3. Nilai-nilai kedisiplinan; seseorang yang dengan baik menjaga shalatnya, akan terinternalisasi dalam dirinya nialai-nilai disiplin. Hal ini karena shalat mempunyai nilai-nilai kedisiplinan yang terletak pada waktu, menjaga kesucian, dan menjaga dari yang membatalkan shalat, bahkan lebih dalam lagi, menjaga hati yang dapat membatalkan shalat. Nilai-nilai kedisiplinan ini akan membentuk musholli mempunyai kedisiplinan yang tinggi dalam sikap dan perilakunya. Dalam konteks profesionalisme kerja ia akan disiplin dalam waktu dan peraturan-peraturan yang telah ditetapkan bersama.
4. Fokusing; Mushollli yang sudah mampu melaksanakan shalat tidak hanya ‘roboh-roboh gedang’, namun juga mampu khusyu berarti ia mampu melakukan konsentrasi secara ketat. Dalam konteks dunia pekerjaan individu yang mampu menfokuskan dirinya pada target, maka kemungkinan mencapai keberhasilan terbuka daripada individu yang tidak mampu bekrja secara terfokus.
5. Komitmen pada kemanusiaan; Musholli yang memahami dan menghayati aktivitas shalatnya, maka terinternalisasi dalam dirinya nilai-nilai kepedulian terhadap kemanusiaan. Hal ini dapat dipahami dari makna salam sambil menengok ke kanan dan ke kiri, yang berarti memberikan/mengharap keselamatan/kesejahteraan bagi orang dan alam di sekelilingnya. Dalam konteks dunia bekerja, maka dia akan berusaha untuk beraktivitas yang tidak menyakiti orang-orang di sekitarnya.

Penutup
Shalat yang dijalankan dengan landasan fase pemikiran dan fase penemuan akan mempunyai korelasi bahkan pengaruh terhadap peningkatan kualitas etos kerja. Musholli yang sampai pada fase penemuan akan menemukan juga kesejatian dirinya, baik dalam hubungannya dengan Tuhan maupun hubungannya dengan manusia.

Daftar Bacaan

Al Qur’an

M. Quraish Shihab, 1997, Lentera Hati: Kisah dan Hikmah Kehidupan, cetakan VIII, Bandung: Mizan.

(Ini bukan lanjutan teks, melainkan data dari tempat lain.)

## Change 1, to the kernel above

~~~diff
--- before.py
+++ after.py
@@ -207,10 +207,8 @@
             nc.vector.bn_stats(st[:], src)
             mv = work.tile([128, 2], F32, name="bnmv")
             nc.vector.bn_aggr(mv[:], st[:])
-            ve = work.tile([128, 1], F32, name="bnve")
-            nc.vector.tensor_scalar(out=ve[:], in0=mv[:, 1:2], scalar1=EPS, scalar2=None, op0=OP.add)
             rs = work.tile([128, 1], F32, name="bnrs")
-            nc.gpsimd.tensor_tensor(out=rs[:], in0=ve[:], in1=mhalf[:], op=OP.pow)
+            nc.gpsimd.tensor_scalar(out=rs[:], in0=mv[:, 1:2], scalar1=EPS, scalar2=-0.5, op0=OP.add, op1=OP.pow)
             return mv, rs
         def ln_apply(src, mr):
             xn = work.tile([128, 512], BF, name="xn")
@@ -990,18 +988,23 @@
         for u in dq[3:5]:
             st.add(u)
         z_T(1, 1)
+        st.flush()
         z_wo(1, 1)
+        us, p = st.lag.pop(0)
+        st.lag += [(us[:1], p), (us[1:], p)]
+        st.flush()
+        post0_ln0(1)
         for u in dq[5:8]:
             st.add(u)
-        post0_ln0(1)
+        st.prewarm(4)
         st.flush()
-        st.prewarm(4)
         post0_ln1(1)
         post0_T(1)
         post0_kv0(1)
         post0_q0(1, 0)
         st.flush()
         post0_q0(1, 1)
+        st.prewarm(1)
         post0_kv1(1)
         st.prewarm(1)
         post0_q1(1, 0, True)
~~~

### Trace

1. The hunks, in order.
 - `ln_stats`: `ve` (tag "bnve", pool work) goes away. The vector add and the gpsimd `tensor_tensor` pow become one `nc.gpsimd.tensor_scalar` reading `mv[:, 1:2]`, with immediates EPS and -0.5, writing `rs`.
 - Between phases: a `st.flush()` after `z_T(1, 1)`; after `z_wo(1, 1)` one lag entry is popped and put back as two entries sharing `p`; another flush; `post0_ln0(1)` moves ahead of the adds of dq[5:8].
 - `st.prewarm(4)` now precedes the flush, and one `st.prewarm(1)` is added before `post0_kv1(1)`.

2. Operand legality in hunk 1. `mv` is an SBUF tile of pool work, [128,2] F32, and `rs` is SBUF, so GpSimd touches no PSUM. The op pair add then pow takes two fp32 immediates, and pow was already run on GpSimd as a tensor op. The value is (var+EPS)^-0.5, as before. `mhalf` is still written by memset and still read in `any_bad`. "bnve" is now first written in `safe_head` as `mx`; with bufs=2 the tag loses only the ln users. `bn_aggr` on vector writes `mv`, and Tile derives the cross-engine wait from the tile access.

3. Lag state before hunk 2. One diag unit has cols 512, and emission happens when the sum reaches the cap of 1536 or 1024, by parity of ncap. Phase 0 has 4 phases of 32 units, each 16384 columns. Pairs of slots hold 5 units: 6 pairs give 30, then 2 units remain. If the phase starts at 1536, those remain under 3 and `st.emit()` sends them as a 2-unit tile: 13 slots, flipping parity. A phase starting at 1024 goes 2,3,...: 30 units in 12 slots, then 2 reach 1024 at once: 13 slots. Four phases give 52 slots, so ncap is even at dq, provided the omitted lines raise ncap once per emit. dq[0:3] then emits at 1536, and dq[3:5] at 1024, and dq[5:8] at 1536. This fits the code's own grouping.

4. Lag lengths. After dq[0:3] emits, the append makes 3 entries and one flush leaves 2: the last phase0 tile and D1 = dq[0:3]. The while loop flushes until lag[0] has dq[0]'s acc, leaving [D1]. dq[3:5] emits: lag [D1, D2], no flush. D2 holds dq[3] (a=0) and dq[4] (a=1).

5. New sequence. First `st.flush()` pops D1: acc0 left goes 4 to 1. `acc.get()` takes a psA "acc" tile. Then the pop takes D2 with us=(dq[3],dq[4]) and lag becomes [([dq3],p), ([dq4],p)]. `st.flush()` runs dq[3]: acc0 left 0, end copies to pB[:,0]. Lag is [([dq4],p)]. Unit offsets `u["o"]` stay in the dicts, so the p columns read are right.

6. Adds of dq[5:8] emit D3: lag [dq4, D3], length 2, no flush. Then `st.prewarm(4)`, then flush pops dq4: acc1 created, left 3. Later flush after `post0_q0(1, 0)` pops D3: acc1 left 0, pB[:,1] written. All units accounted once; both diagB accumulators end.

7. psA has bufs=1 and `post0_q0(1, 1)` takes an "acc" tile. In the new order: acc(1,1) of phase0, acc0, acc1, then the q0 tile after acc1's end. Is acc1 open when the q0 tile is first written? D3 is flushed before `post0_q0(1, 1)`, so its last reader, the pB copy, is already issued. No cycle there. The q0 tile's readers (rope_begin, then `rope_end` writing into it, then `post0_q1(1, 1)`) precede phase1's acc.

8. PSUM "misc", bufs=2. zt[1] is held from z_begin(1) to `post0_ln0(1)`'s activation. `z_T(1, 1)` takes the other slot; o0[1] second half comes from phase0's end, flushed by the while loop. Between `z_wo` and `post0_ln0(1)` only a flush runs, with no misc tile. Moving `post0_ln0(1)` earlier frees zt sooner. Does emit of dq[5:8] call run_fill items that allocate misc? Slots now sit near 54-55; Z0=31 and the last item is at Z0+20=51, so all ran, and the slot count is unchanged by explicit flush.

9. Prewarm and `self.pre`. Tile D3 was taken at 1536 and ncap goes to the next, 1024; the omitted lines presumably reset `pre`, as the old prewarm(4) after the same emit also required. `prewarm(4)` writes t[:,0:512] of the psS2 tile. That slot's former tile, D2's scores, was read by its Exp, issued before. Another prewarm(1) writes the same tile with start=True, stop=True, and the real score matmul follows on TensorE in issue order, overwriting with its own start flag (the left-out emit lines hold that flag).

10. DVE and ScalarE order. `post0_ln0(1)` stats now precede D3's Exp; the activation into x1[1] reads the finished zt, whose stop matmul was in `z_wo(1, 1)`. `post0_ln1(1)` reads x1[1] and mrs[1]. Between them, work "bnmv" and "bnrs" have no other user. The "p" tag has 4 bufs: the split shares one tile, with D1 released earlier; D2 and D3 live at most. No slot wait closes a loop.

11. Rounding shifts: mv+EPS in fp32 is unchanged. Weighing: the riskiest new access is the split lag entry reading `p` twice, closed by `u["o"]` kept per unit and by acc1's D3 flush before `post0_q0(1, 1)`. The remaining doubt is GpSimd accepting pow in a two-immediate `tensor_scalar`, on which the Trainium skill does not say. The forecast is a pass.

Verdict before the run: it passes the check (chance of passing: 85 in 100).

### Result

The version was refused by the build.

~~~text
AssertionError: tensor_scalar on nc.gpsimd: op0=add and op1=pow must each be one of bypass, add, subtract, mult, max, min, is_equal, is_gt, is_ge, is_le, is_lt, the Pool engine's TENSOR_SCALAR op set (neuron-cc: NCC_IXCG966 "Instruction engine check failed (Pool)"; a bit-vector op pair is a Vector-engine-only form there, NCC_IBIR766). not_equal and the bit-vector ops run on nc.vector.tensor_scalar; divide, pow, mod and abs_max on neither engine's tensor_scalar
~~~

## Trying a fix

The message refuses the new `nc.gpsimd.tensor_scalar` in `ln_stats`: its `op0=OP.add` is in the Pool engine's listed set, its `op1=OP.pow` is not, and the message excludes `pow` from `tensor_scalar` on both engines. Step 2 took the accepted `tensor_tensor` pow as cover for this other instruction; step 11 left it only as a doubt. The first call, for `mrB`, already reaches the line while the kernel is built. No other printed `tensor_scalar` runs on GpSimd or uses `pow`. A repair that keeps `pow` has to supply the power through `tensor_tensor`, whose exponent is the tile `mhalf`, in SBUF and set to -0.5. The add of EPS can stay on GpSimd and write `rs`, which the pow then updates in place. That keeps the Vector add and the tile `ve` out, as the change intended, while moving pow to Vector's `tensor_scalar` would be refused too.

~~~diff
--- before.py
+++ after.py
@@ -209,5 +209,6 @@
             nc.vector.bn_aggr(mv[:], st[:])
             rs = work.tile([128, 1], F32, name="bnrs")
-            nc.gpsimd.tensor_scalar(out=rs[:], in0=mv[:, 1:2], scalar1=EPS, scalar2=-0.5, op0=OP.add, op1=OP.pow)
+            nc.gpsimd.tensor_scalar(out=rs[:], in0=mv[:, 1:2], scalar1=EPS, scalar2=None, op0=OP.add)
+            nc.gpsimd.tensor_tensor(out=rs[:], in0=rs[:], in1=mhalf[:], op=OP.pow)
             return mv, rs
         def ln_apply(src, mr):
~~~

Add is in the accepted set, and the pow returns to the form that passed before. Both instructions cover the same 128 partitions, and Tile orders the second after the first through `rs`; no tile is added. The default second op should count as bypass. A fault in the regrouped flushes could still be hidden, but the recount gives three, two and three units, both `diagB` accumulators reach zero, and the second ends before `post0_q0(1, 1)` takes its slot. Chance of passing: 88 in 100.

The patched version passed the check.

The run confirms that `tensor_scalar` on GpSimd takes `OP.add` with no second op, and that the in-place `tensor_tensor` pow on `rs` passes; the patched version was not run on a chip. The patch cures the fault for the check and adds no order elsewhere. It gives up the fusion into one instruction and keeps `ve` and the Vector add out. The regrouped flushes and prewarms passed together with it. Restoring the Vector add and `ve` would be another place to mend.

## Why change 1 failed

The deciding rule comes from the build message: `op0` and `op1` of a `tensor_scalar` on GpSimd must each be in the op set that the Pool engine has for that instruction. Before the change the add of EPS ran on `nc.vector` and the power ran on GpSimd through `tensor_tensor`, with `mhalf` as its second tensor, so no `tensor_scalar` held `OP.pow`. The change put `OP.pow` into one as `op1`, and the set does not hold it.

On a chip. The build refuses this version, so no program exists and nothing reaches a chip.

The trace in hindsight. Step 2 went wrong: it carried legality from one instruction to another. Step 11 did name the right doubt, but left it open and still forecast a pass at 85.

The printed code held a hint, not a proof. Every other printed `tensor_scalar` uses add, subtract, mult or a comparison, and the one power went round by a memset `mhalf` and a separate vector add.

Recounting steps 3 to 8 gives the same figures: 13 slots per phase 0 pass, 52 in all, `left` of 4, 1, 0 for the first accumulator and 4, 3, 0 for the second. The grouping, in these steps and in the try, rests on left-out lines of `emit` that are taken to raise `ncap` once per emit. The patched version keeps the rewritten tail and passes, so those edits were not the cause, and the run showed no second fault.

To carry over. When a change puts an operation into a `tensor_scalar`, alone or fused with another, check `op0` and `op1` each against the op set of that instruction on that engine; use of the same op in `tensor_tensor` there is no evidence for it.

Max Weber, 1958, The Protestant Ethic and The Spirit of Capitalism, translated by Talcott Parsons, New York: Charles Scribners.

Musa Asy’arie, 1997, Islam: Etos Kerja dan Pemberdayaan Ekonomi Umat, Yogyakarta: Lesfi bekerjasama Institut Logam.

Nur Hamnah, 2000, Etos Kerja: Telaah Perbandingan Kapitalis dan Islam, Tesis MSI UII Yogyakarta

Taufik Abdullah (ed.), 1988, Agama, Etos Kerja dan Perkembangan Ekonomi, cet. IV, Jakarta: LP3ES.